I am a 65-year-old ophthalmologist, recently retired from 35+ years of cataract surgery. Somewhere along the way, I began to receive Review of Optometry and have actually found it quite enjoyable to read.

In the article, “Successful Comanagement of Ocular Surgery Patients” (December 2014), Paul Karpecki, OD, appropriately urges his colleagues to be active participants in the patient’s surgical journey. Yet, he then states: “our influence goes much further than anyone else’s and has more of an impact in the patient’s success than the surgery center or the surgeon.” 

Really? Surely Dr. Karpecki cannot believe, and teach others to believe, that the surgical referrer is a more powerful determinant of cataract surgery outcome than the surgeon! 

Regarding ocular surgery, I would like to request a different mindset from current optometric academia; namely, that surgery is not just another tool to be delegated or ordered, as if all the nuances and demands of a surgical experience were the equivalent of having an associate or a tech do an IOP check.

After 40+ years seeing patients, I believe—even though at times it won’t seem trendy nor good business—that patient advocacy is a successful decision-making common denominator that creates unity of purpose among the professions. Also, we should say “thank you” no less than three times a day.

—J.R. McCue, MD, Bastrop, La.

Dr. Karpecki responds:

First, thank you for taking the time to share your perspective.
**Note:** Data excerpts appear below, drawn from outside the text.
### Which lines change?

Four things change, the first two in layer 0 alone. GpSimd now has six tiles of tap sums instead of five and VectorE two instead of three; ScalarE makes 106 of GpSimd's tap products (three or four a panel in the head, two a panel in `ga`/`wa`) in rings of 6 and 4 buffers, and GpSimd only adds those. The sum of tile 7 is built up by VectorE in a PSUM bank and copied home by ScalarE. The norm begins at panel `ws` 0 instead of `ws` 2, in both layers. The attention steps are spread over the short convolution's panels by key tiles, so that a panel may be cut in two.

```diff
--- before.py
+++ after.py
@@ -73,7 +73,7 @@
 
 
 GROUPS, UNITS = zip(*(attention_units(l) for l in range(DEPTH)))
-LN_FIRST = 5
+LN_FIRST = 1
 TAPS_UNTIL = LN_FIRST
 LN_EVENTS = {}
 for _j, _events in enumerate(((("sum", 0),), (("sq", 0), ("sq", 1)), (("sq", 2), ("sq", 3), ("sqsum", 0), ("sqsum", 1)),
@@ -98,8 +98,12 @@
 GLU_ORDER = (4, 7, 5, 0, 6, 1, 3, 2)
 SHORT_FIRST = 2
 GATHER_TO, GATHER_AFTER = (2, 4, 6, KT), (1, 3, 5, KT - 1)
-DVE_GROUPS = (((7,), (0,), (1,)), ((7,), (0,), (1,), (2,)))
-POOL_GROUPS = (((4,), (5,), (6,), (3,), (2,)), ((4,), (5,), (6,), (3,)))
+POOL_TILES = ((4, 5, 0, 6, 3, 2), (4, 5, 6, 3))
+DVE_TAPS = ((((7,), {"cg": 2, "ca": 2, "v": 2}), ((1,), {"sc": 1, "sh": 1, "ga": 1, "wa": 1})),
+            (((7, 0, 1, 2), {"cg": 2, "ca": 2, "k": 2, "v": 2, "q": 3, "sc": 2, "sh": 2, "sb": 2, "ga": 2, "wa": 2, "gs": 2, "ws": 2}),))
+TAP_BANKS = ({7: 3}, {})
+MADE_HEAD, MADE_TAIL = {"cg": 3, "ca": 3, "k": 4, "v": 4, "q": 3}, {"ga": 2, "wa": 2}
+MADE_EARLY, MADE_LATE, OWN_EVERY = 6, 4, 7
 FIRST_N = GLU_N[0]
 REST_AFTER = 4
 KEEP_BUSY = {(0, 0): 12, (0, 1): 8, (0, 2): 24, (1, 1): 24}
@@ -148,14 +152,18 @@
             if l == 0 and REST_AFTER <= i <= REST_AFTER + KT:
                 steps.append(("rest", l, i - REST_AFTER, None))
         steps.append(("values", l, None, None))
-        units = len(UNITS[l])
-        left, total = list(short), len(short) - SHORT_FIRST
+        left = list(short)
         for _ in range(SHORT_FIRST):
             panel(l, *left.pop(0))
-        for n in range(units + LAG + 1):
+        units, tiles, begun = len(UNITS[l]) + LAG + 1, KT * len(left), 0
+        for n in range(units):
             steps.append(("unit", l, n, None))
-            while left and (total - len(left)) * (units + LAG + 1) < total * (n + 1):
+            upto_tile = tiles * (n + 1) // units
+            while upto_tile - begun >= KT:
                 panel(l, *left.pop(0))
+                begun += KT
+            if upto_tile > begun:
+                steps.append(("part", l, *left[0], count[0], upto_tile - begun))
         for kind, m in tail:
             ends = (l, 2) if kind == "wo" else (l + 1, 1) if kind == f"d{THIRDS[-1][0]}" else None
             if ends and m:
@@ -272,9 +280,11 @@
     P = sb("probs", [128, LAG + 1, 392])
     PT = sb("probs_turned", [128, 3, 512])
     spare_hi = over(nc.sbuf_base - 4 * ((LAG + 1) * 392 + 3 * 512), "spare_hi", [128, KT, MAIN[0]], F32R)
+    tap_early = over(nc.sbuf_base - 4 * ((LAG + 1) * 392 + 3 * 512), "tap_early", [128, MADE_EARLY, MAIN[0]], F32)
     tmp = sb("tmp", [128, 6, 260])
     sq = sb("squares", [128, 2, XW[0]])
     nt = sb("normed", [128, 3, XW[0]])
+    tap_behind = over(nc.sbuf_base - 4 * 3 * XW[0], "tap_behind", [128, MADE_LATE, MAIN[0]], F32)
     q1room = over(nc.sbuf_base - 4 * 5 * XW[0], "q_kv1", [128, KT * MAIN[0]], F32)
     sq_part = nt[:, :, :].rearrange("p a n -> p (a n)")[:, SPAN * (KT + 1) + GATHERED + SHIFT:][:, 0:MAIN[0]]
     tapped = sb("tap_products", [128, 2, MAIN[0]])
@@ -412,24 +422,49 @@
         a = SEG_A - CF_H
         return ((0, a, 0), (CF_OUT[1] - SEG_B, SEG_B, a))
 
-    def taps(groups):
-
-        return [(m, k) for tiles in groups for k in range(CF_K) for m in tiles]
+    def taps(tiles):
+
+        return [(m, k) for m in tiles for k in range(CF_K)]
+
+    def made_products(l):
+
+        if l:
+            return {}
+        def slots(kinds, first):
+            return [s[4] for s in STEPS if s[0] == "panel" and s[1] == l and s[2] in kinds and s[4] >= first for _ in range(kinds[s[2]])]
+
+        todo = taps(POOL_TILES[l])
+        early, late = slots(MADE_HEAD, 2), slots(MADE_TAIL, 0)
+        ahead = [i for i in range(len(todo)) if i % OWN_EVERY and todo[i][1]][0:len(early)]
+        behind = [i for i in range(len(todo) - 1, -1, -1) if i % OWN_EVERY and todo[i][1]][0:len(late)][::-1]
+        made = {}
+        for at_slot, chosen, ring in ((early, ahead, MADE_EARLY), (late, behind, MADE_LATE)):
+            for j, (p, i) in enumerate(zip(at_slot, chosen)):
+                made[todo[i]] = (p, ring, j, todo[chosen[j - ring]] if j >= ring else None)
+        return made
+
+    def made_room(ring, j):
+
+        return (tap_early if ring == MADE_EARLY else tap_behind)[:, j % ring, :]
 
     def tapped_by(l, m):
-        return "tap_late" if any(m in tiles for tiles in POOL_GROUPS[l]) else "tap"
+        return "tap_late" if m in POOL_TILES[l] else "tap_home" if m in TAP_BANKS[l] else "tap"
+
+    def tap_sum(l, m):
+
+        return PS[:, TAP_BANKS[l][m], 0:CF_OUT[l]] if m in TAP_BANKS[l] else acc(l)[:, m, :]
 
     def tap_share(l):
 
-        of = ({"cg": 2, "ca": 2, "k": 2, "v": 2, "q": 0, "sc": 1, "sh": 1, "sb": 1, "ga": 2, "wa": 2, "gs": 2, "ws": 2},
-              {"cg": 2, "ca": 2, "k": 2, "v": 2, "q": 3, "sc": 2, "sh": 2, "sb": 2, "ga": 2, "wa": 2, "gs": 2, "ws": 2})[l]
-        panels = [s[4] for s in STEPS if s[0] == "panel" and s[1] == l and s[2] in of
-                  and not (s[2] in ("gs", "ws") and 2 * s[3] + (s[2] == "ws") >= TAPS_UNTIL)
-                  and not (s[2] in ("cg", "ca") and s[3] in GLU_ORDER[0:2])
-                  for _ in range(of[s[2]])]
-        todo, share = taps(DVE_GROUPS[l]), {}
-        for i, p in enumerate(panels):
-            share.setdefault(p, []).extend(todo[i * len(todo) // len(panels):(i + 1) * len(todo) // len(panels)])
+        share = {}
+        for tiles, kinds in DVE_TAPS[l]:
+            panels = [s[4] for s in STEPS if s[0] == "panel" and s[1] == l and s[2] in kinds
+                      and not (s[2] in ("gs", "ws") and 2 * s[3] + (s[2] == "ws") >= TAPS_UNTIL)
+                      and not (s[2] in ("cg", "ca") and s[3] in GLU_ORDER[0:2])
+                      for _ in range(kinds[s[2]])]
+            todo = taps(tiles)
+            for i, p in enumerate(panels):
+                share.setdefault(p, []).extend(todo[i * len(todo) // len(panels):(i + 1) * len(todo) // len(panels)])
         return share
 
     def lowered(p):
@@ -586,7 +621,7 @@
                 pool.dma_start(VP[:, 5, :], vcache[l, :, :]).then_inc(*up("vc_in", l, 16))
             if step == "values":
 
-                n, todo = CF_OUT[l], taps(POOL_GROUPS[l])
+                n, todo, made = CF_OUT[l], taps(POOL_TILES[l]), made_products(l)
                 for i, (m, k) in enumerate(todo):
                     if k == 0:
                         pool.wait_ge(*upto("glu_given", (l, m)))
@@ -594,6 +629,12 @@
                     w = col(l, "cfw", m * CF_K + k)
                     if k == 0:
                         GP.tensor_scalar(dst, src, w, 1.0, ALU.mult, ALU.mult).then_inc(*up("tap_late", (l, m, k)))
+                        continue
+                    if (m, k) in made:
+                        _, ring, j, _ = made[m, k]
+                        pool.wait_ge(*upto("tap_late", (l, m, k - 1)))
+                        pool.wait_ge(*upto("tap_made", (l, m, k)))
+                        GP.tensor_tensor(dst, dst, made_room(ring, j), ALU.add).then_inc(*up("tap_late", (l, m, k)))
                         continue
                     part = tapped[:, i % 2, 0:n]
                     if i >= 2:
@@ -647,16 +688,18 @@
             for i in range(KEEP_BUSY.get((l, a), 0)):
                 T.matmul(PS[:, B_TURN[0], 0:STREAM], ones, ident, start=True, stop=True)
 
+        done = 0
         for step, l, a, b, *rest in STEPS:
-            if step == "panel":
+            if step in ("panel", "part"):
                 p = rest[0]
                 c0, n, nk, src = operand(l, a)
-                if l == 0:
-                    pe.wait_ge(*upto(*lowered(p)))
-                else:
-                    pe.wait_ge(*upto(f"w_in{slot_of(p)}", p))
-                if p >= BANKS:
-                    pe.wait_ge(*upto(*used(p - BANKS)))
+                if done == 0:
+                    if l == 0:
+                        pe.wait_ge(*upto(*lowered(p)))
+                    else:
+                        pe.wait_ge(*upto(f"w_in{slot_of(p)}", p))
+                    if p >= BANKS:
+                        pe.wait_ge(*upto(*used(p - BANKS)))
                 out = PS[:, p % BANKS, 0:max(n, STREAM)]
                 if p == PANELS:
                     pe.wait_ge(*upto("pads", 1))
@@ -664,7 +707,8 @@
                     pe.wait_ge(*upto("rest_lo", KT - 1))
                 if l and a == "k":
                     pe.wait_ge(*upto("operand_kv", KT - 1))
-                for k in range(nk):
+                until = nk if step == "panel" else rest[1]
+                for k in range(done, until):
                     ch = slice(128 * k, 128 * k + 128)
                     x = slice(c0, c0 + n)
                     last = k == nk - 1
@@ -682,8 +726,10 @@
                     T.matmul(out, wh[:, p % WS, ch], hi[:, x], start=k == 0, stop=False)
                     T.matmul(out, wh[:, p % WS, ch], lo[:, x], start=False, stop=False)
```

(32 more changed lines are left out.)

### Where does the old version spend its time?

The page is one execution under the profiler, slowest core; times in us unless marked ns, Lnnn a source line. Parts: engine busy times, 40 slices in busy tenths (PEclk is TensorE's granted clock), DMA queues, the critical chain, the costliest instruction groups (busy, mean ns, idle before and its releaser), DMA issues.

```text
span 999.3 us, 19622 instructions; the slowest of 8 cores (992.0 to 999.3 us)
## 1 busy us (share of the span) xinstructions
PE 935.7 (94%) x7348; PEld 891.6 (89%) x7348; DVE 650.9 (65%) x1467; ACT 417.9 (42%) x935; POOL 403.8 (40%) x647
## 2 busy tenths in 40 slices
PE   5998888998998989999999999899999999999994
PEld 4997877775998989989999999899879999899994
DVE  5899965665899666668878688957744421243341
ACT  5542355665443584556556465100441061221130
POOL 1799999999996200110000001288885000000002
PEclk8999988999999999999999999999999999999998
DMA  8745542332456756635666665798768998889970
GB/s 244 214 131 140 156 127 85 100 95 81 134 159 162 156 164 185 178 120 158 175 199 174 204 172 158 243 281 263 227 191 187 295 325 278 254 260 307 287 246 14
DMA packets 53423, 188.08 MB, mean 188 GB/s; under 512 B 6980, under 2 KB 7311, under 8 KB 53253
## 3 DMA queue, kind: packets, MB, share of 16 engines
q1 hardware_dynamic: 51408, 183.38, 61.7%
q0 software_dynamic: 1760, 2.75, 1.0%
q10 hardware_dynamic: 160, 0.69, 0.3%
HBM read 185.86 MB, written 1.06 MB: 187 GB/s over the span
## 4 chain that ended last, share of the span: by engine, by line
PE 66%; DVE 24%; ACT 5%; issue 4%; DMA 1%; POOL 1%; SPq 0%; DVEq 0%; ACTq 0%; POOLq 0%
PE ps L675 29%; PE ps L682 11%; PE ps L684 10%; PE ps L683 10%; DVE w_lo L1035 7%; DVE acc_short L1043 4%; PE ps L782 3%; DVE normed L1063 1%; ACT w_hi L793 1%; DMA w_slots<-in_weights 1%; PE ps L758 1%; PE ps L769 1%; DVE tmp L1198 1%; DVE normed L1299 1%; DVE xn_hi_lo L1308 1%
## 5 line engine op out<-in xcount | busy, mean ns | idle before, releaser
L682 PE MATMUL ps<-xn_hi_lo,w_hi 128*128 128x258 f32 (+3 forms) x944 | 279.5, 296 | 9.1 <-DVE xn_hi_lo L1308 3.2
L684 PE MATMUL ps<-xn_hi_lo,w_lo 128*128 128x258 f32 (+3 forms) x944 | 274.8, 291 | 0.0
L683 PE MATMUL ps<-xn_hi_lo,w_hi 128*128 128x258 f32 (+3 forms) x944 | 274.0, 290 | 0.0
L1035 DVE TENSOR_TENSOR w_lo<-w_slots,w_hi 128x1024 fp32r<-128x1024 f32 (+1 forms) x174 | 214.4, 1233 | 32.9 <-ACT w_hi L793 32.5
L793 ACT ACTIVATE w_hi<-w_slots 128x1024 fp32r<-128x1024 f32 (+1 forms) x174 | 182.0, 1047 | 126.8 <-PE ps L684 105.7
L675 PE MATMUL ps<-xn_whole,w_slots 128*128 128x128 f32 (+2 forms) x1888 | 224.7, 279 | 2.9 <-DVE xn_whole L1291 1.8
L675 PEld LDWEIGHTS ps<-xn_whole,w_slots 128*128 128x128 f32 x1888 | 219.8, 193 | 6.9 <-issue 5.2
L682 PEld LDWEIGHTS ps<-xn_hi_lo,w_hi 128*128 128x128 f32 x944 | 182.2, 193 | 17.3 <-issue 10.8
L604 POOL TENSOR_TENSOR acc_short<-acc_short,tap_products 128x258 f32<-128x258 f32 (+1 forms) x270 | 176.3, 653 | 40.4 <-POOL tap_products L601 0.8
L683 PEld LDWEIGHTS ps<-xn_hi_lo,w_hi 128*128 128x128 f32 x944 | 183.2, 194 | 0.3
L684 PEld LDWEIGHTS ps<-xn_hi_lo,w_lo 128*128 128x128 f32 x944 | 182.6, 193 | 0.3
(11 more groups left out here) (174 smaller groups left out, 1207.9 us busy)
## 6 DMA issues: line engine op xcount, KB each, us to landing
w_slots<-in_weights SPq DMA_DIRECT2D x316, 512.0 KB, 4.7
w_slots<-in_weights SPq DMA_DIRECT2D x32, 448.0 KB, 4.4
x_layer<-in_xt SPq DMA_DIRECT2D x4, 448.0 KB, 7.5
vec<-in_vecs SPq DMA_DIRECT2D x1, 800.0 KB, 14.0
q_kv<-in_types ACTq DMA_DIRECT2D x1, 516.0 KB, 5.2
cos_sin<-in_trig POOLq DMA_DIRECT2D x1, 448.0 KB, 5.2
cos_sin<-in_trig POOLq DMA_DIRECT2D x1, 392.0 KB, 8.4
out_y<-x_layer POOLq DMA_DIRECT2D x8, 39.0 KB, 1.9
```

While I have worked in ophthalmology practices my entire career, I am an optometrist who sees referrals from optometric colleagues daily. 

Sight Gags by Scott Lee, OD

 

The phrase you cite is a little out of context, but the concept is simply this: In cases where I see a patient referred to our clinic for cataract surgery, the optometrist who has seen this patient for the last 20 to 30 years holds more influence than I (the optometrist at the secondary care center) or even the surgeon does over that patient’s decisions about cataract surgery. That’s simply because the referring doctor has been trusted more in the last two to three decades than a patient will trust me during my 10- to 15-minute portion of the examination at the secondary/tertiary-care center or surgery center. 

For example, if I bring up the subject of a premium IOL to a patient who has never heard of the concept, and then I mention the premium charge, one thing goes through the patient’s mind: “If it’s such a good option, why didn’t my eye doctor mention it?” In my experience, fewer than half of these patients will proceed with a premium IOL. 

But when a referring or comanaging optometrist first mentions that premium IOL options will be discussed at the surgical center and the patient seems like a good candidate, it tends to be an easy conversion. In this case, nearly 90% opt for the premium IOL option. Keep in mind that in both cases, the premium IOL is in the patient’s best interest. It was the influence of the referring/comanaging optometrist that made the difference and truthfully trumped anything that either the surgeon or I could have said. 

Thus, it’s incumbent upon all of us to stay educated about the latest cataract surgery technologies and IOLs, and to discuss them with patients so they can be guided to the most appropriate option available. That’s not to diminish the surgeon’s expertise—just allow it to be put to use for the patient’s sake. We are indeed all working toward that common goal.